2.4 KiB
ADR-0001: Headless Wagtail with an Astro frontend
Date: 2026-06-22
Status: Accepted
Context
The theatre workshop needs an editorially polished public single page whose core content can be updated without code changes. The required stack is Wagtail/Django, Astro, PostgreSQL, and Docker Compose. A small team must be able to run and maintain the system locally without unnecessary services.
Decision
Use Wagtail as a headless CMS backed by PostgreSQL and Astro as the public frontend.
Wagtail owns uploaded media and exposes a read-only aggregate endpoint at
/api/site/home/. Astro renders the page server-side in development/build time and
uses curated Italian fallback content when the CMS is temporarily unavailable.
Docker Compose runs PostgreSQL, Django, and Astro on one private default network.
The content model uses one Wagtail HomePage with three ordered feature cards, site
settings, and reusable snippets for teacher details, lesson details, shows, and gallery
items. This keeps editing simple and avoids a custom frontend state layer.
Consequences
- Editors use the authenticated Wagtail admin while the public API remains read-only.
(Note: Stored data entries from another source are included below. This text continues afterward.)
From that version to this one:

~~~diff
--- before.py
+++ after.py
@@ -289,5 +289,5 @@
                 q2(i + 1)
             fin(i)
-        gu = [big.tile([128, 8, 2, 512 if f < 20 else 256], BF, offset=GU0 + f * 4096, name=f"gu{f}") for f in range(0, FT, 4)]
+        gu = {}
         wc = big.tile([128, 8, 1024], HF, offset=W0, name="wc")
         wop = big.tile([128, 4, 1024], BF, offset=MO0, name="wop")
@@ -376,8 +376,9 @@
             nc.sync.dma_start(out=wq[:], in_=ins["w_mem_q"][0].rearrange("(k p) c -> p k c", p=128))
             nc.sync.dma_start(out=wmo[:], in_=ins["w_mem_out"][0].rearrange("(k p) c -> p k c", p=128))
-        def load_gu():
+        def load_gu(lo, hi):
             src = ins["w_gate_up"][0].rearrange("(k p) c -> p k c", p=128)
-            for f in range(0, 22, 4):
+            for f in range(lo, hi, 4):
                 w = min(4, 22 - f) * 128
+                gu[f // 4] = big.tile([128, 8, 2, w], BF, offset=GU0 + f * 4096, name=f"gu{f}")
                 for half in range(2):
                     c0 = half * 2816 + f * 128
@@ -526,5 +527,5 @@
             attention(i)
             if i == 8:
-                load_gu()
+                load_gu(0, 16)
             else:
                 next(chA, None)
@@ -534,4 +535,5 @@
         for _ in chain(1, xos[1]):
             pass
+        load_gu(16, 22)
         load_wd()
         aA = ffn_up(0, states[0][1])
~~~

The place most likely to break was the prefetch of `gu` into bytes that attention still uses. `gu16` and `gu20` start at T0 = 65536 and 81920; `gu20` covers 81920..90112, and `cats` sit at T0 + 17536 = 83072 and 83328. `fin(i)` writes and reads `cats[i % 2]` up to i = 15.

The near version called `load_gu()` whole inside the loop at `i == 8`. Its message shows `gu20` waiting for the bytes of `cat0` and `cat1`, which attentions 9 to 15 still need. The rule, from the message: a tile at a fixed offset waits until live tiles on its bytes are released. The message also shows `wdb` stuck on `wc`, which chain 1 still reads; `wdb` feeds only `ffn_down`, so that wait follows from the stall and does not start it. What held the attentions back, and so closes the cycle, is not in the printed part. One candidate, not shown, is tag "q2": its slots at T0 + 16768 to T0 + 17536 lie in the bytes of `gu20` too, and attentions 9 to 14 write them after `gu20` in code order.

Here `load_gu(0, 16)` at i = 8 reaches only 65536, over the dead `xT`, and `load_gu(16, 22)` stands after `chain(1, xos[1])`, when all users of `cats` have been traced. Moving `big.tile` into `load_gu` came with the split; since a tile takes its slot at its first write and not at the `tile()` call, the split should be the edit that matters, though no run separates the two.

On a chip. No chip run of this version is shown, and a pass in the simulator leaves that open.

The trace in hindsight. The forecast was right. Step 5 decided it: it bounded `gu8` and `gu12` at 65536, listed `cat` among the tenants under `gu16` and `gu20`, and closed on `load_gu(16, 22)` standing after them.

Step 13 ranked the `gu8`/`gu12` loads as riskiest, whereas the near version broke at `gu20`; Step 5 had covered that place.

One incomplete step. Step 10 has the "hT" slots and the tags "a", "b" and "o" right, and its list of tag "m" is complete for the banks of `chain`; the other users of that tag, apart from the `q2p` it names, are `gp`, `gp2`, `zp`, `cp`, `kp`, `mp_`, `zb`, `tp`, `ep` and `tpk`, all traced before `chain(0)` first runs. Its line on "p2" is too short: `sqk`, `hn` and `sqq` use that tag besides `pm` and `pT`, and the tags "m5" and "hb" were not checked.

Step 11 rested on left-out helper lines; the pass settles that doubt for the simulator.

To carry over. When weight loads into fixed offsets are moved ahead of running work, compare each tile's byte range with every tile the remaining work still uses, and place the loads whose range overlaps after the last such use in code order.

- The public page needs only one API request and degrades gracefully during CMS outages.
- Uploaded media and PostgreSQL data require separate persistent volumes and backups.
- Local frontend rendering depends on container networking; browser-facing media URLs are generated from the configured public Wagtail base URL.
Alternatives considered
- Calling the standard Wagtail endpoints separately was rejected because it adds frontend orchestration for a single page.
- Embedding the frontend in Django templates was rejected because Astro is required.
- A JavaScript SPA and client-side state library were rejected as unnecessary.
Security impact
The aggregate endpoint exposes published editorial content only. Wagtail admin keeps its normal authentication and CSRF protections. Services bind to loopback for local development, containers are not privileged, and secrets are supplied through the environment.
Operational impact
Operators must back up the PostgreSQL and media volumes. CMS schema changes require normal Django migrations. Health checks order local startup.
Rollback
Revert the feature commit and remove the Compose volumes only if their stored content is no longer needed. Keep database and media backups when rolling back code alone.